Avery Chamlis, program director for the Western Territory’s Adult Rehabilitation Centers Command, said it is on the radar of leaders within the organization who provide addiction services. Already, they are working with other groups, such as Gamblers Anonymous, to understand the risks and try to get ahead of the problem. 

“We do devote specific time on gambling and its effect on the brain,” Chamlis said. “It’s very similar to the effect of stimulants. It’s highly addictive.”

But acceptance of gambling as an addiction and research into its effects is relatively new to American society, Jacobson said. For the most part, he said, gambling really only became part of the culture in the last 20 years. In 1975, only a handful of states allowed gambling, such as poker and the lottery. Now, 48 states legalized some sort of gambling.

“Prohibition was repealed in 1933,” Jacobson said. “Think about 1953—what did we know about alcoholism? What did we know about someone who spent all night at the bar? What did we think of them?

“We haven’t had those public campaigns about gambling yet,” he said. “All of those same stigmas are associated with gambling addiction, but there’s a lot of lack of understanding and knowledge.”

That’s why Jacobson stressed the importance of service providers like The Salvation Army not just being prepared to treat people but being actively involved with raising public awareness and leading campaigns.

“Any type of public messaging is valuable because it educates people that gambling is a disorder largely the same as drugs and alcohol,” Jacobson said. “What that means is it’s not a personal failing, but it is something you can go seek help for.”
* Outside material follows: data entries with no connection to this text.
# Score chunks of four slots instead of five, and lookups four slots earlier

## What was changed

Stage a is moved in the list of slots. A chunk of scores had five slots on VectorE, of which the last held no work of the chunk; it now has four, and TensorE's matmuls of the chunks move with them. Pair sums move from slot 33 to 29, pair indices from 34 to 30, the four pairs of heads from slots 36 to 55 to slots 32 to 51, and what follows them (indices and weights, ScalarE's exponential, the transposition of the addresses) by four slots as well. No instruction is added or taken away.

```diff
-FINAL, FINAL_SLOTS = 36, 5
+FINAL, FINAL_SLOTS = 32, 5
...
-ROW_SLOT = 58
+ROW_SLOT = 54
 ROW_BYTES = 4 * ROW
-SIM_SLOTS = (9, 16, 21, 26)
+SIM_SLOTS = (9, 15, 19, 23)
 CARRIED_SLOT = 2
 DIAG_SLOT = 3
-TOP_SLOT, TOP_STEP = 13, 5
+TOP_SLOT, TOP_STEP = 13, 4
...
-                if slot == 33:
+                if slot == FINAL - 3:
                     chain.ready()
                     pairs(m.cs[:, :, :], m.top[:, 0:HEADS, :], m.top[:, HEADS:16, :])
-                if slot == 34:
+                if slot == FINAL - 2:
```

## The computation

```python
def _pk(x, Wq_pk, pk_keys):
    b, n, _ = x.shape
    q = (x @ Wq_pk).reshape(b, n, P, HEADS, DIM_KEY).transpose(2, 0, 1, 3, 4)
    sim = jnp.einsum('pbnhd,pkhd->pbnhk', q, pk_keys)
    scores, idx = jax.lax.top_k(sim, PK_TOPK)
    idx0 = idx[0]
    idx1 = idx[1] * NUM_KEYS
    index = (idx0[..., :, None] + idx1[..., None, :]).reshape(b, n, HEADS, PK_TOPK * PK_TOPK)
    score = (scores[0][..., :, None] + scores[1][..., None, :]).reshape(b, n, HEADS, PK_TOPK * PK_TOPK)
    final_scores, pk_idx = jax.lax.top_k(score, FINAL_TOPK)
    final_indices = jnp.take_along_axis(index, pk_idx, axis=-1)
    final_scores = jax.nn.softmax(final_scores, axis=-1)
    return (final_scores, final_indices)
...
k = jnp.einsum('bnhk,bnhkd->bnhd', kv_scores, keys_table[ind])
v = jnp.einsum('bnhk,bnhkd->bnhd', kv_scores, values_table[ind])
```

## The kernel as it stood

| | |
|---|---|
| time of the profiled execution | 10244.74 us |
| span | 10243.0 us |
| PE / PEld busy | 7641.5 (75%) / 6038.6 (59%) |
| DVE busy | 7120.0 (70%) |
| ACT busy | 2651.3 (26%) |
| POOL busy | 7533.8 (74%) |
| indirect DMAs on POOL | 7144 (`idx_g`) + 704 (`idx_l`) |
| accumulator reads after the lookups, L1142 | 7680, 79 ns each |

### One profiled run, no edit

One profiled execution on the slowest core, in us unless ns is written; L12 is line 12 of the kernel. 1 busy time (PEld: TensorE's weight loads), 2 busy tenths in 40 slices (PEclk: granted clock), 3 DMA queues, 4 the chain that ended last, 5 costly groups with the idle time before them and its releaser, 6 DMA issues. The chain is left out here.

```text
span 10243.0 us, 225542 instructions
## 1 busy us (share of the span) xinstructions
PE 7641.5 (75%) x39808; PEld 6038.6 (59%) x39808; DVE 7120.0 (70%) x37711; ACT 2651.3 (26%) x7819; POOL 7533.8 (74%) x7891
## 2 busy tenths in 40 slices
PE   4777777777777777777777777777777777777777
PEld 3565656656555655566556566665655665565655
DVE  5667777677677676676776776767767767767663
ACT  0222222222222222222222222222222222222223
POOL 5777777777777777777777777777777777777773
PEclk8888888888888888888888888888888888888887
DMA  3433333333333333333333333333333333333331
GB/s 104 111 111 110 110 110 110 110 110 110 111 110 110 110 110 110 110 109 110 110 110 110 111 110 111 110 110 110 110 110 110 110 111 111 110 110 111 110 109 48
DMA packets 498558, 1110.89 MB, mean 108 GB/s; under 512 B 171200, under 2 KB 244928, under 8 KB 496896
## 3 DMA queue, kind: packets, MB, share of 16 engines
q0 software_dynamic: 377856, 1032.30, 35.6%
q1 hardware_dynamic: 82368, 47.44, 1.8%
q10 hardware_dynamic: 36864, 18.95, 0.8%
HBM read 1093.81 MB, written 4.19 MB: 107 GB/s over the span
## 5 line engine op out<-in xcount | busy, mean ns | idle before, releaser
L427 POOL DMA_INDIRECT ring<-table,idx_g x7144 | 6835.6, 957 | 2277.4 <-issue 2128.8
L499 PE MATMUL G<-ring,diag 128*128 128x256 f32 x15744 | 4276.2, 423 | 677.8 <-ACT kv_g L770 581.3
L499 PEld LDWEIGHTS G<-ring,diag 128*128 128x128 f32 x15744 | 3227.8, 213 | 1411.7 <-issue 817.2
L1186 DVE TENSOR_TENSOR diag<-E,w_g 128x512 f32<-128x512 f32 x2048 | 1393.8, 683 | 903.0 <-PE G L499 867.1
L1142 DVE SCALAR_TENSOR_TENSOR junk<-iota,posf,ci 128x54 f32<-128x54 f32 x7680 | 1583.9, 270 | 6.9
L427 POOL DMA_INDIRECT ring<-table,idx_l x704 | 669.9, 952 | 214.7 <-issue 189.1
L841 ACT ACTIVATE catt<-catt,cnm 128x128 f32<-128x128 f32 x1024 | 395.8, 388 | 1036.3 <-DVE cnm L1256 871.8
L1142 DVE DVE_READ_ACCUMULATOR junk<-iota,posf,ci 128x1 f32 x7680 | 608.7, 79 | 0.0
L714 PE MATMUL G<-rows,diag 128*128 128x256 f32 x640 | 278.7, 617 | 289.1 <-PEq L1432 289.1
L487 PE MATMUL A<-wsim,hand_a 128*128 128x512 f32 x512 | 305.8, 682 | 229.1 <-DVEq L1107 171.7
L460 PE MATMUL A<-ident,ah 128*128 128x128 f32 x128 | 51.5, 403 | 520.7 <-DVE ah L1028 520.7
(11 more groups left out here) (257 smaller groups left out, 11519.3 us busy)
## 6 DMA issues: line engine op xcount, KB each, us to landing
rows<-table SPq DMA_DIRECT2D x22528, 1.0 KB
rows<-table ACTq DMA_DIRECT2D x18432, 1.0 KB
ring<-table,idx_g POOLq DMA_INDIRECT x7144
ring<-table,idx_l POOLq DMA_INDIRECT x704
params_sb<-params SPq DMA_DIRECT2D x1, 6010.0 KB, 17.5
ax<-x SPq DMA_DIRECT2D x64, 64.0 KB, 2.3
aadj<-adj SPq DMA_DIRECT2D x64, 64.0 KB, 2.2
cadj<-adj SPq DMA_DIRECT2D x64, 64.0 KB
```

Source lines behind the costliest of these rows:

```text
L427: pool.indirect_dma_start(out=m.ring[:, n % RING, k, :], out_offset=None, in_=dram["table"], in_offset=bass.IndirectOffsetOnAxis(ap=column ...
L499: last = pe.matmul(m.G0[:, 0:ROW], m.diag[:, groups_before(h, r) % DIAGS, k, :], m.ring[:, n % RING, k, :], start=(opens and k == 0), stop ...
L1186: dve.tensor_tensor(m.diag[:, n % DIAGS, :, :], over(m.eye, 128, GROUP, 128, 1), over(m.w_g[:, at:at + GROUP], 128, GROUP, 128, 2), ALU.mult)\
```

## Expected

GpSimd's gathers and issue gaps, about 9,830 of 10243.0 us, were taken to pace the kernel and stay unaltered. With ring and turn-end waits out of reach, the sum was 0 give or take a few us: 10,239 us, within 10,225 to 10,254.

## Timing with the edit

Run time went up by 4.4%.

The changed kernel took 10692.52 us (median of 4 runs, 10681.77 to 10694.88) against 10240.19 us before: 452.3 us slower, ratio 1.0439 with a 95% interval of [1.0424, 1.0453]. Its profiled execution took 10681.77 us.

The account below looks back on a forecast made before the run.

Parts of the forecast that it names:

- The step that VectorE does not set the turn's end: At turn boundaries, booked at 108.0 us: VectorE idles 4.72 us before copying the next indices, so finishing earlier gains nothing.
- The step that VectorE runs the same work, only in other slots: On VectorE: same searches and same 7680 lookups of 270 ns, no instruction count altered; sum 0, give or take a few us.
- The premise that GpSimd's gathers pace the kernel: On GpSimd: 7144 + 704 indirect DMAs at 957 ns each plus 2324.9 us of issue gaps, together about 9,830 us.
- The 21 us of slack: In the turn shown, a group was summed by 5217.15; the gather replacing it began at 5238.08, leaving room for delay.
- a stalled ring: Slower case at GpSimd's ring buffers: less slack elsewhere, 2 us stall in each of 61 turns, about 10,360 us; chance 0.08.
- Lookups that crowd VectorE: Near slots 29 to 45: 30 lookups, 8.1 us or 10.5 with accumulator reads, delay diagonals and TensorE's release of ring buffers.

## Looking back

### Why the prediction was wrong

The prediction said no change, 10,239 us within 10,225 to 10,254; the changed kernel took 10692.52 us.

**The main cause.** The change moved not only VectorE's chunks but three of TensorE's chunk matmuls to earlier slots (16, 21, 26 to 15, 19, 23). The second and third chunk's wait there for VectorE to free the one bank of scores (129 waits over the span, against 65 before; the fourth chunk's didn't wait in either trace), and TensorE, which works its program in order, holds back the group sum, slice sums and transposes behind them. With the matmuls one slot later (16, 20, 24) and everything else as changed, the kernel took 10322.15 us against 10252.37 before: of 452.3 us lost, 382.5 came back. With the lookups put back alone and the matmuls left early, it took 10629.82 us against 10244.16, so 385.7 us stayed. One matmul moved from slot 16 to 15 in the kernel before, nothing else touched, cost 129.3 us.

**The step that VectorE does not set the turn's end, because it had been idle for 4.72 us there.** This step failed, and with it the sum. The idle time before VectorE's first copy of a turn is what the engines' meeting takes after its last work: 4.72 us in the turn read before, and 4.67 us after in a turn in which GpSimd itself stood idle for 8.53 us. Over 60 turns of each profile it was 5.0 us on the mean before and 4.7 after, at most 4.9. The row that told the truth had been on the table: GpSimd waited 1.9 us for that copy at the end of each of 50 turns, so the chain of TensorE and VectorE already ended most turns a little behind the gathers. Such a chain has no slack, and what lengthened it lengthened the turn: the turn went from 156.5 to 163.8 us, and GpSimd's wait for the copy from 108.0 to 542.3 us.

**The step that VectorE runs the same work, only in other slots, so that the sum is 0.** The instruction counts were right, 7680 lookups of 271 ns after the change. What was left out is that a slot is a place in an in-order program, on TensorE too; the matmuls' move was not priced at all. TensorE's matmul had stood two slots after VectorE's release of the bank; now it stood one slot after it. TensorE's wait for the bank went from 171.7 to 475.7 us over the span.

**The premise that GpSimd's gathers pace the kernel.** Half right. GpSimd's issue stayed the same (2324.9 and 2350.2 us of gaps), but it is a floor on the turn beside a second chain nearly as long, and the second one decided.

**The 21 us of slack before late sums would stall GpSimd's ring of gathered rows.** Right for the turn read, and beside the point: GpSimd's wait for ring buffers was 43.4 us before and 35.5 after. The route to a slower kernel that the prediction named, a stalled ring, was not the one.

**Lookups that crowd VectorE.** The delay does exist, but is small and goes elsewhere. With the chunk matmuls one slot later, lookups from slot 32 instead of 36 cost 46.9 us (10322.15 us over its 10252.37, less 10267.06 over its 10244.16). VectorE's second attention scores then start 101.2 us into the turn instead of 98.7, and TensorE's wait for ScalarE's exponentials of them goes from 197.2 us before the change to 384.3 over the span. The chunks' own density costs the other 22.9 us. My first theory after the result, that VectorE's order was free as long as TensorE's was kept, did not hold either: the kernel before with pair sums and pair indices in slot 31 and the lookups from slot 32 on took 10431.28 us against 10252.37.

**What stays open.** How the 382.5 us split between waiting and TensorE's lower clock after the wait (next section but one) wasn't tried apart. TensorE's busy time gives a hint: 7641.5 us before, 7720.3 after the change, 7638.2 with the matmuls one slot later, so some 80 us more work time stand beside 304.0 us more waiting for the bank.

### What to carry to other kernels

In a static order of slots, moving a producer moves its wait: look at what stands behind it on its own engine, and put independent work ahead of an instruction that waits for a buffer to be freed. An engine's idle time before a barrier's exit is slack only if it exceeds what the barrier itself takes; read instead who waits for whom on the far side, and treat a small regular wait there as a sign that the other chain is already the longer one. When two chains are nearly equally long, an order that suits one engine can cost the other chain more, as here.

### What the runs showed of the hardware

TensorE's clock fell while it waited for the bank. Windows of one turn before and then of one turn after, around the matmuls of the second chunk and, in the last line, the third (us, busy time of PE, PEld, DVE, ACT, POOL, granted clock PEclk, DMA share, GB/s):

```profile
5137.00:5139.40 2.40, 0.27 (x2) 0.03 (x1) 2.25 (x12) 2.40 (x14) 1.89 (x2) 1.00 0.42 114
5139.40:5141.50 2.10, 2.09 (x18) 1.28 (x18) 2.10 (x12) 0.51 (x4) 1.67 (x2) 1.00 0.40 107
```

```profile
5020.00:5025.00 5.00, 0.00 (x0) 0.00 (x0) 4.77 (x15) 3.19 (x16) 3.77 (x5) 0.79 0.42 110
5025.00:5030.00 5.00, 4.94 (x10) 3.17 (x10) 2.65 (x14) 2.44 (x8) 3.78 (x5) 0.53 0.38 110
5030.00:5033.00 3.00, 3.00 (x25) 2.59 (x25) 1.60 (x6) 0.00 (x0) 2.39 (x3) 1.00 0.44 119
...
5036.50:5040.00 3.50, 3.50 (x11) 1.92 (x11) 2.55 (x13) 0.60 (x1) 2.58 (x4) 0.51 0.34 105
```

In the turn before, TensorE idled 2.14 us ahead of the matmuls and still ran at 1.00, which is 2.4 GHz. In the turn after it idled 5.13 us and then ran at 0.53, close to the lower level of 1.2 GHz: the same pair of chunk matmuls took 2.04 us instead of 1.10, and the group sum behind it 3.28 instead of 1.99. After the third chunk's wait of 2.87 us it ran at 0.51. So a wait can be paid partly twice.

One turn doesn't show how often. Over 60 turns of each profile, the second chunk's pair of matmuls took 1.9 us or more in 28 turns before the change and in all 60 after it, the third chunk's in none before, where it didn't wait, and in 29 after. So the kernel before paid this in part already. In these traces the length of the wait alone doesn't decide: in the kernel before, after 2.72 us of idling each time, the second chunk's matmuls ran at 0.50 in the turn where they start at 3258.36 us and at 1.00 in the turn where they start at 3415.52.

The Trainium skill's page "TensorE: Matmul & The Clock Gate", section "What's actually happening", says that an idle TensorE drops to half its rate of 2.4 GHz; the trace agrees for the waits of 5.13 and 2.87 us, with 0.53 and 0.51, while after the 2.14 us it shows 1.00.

Nationally, 40 states spend public money to help problem gamblers. On average, those states spend 37 cents per capita on the cause. But that means 20 percent of states don’t have any funding at all, Ercole said.

If groups that have a high profile and visibility, such as The Salvation Army, start to talk seriously about gambling and the effects it has on individuals, families and communities, that could go a long way toward motivating both legislators and service providers to devote more resources to the problem, Ercole said.

That’s one area in which The Salvation Army in New Zealand has seen success, said Lt Col. Lynette Hutson, director for the country’s addiction services. 

“We’re speaking out against it and we’re using the fact that we’re contracted for public health work to speak on behalf of the public,” Hutson said. “We speak to community groups, we go to large festivals, cultural events and we promote the safeguards we need to put in place around gambling.”

Being a large organization in a small country sometimes helps, Hutson said, especially when trying to communicate with elected officials and bring about legislative change.

“When we speak up about something as The Salvation Army, we do get attention,” Hutson said. “We have the daily evidence from the front lines to say, ‘You might think this, but here is what’s really happening to people…You’re talking from the ground, sharing research-based evidence.”

In addition to working to spread awareness within communities and political circles, Jacobson also encouraged The Salvation Army to include questions about gambling on mental screenings and intake forms.

Chamlis, too, acknowledged the importance of adding gambling to the center’s intake forms. Right now, he said the list of substances includes things like pornography and sex, but not gambling.

“We don’t really track how many people identify a primary or secondary addiction to gambling,” Chamlis said. “It wouldn’t be that hard to do.”

Chamlis said most of the Adult Rehabilitation Centers in the West operate around 90 percent capacity, following significant restructuring this year. That means there is room to accommodate and treat patients, should the states see a rise in cases of gambling addiction as access continues to expand.